General characteristics
- Class & type: Vanguard-class submarine
- Displacement: 15,900 tonnes, submerged
- Length: 149.9 m (491 ft 10 in)
- Beam: 12.8 m (42 ft 0 in)
- Draught: 12 m (39 ft 4 in)
- Propulsion: 1 × Rolls-Royce PWR2 nuclear reactor; 2 × GEC turbines; 27,500 shp (20.5 MW); 1 × shaft, pump jet propulsor; 2 × auxiliary retractable propulsion motors; 2 × WH Allen turbo generators (6 MW); 2 × Paxman diesel alternators; 2,700 shp (2.0 MW);
- Speed: In excess of 25 knots (46 km/h; 29 mph), submerged
- Range: Only limited by food and maintenance requirements.
- Complement: 135
- Sensors & processing systems: BAE Systems SMCS; Kelvin Hughes Type 1007 I-band navigation radar; Thales Underwater Systems Type 2054 composite sonar suite comprising: ; Marconi/Ferranti Type 2046 towed array sonar ; Type 2043 hull-mounted active and passive search sonar ; Type 2082 passive intercept and ranging sonar; Pilkington Optronics CK51 search periscope; Pilkington Optronics CH91 attack periscope;
- Electronic warfare & decoys: Two SSE Mk10 launchers for Type 2066 and Type 2071 torpedo decoys; RESM Racal UAP passive intercept;
- Armament: 4 × 21-inch (533 mm) torpedo tubes for: Spearfish heavyweight torpedoes; 16 × ballistic missile tubes for: Lockheed Trident II D5 SLBMs with up to 12 MIRVed Holbrook Mk-4A (100 kt_{TNT}) nuclear warheads each;

= HMS Vigilant (S30) =

1996 Vanguard-class nuclear-powered ballistic missile submarine of the Royal Navy

HMS Vigilant is the third of the Royal Navy. Vigilant carries the Trident ballistic missile, the United Kingdom's nuclear deterrent.

==Construction==
Vigilant was built at Barrow-in-Furness by Vickers Shipbuilding and Engineering Ltd (now BAE Systems Submarine Solutions), was launched in October 1995, and commissioned in November 1996.

==Letter of last resort==
Peter Hennessy visited Vigilant for the Today programme on BBC Radio 4 in 2007. He reported that there is a grey safe in the control room that has an inner safe that only the commanding officer and executive officer can open. In that safe is a letter from the current Prime Minister of the United Kingdom, the letter of last resort, which contains guidance and orders to be followed should the United Kingdom be attacked with nuclear weapons. This letter is identical to the other three letters in similar safes on the other three Vanguard-class submarines carrying the United Kingdom's nuclear deterrent.

==Operational history==

In 2002, protestors from Trident Ploughshares breached security at Faslane Naval Base where the Vanguard-class submarines are based. Two protestors managed to spray paint Vigilant with the CND symbol and the word "Vile".

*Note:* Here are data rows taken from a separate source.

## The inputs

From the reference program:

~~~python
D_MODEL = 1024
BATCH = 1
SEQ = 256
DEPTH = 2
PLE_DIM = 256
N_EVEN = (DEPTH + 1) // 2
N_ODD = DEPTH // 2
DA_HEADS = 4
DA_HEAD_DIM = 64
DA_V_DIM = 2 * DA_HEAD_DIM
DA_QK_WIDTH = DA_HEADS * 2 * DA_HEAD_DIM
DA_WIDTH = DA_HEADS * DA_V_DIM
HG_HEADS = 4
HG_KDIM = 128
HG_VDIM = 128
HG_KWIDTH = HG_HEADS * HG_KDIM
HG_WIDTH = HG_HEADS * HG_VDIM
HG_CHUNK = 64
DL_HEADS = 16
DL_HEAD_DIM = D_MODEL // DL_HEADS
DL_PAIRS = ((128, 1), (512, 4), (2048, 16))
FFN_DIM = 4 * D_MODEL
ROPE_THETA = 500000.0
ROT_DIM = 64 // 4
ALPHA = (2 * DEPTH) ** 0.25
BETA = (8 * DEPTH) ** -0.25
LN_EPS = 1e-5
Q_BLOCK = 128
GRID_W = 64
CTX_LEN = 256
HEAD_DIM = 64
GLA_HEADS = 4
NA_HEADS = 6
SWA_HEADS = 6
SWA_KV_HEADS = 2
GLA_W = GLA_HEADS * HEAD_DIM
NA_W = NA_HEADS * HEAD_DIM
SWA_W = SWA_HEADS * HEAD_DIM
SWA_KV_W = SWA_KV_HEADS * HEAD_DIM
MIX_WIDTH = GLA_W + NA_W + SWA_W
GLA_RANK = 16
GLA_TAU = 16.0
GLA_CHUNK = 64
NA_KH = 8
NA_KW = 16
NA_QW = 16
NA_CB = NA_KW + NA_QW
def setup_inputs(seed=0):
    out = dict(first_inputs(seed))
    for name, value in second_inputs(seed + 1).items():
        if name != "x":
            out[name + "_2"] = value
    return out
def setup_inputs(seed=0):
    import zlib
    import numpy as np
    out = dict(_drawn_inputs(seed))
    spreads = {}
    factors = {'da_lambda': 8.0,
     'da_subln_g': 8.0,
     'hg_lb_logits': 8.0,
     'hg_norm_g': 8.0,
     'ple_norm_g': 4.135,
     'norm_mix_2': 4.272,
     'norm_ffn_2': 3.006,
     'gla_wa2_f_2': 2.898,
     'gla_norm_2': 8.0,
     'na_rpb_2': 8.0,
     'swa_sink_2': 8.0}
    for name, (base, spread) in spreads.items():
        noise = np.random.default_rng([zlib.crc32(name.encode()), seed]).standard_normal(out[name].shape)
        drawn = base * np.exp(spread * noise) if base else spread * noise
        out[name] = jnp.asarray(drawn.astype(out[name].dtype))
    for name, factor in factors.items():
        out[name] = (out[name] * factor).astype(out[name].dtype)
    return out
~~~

Vigilant arrived at Devonport on 11 October 2008 for a major refit. Vigilant returned to the fleet on 27 March 2012 after her £300m refit. In 2013, she test fired her main weapon, a firing of the Trident D5 after three years. Vigilant returned from a patrol on 23 December 2016 before Christmas.

In October 2017, it was revealed that the vessel's captain had been relieved of his command following allegations of an "inappropriate relationship" with a female crew member. Along with the captain, his executive officer was also removed from his post amid allegations of an improper relationship with a different female crew member. Later that month, it was reported that nine crew members had been dismissed for using cocaine.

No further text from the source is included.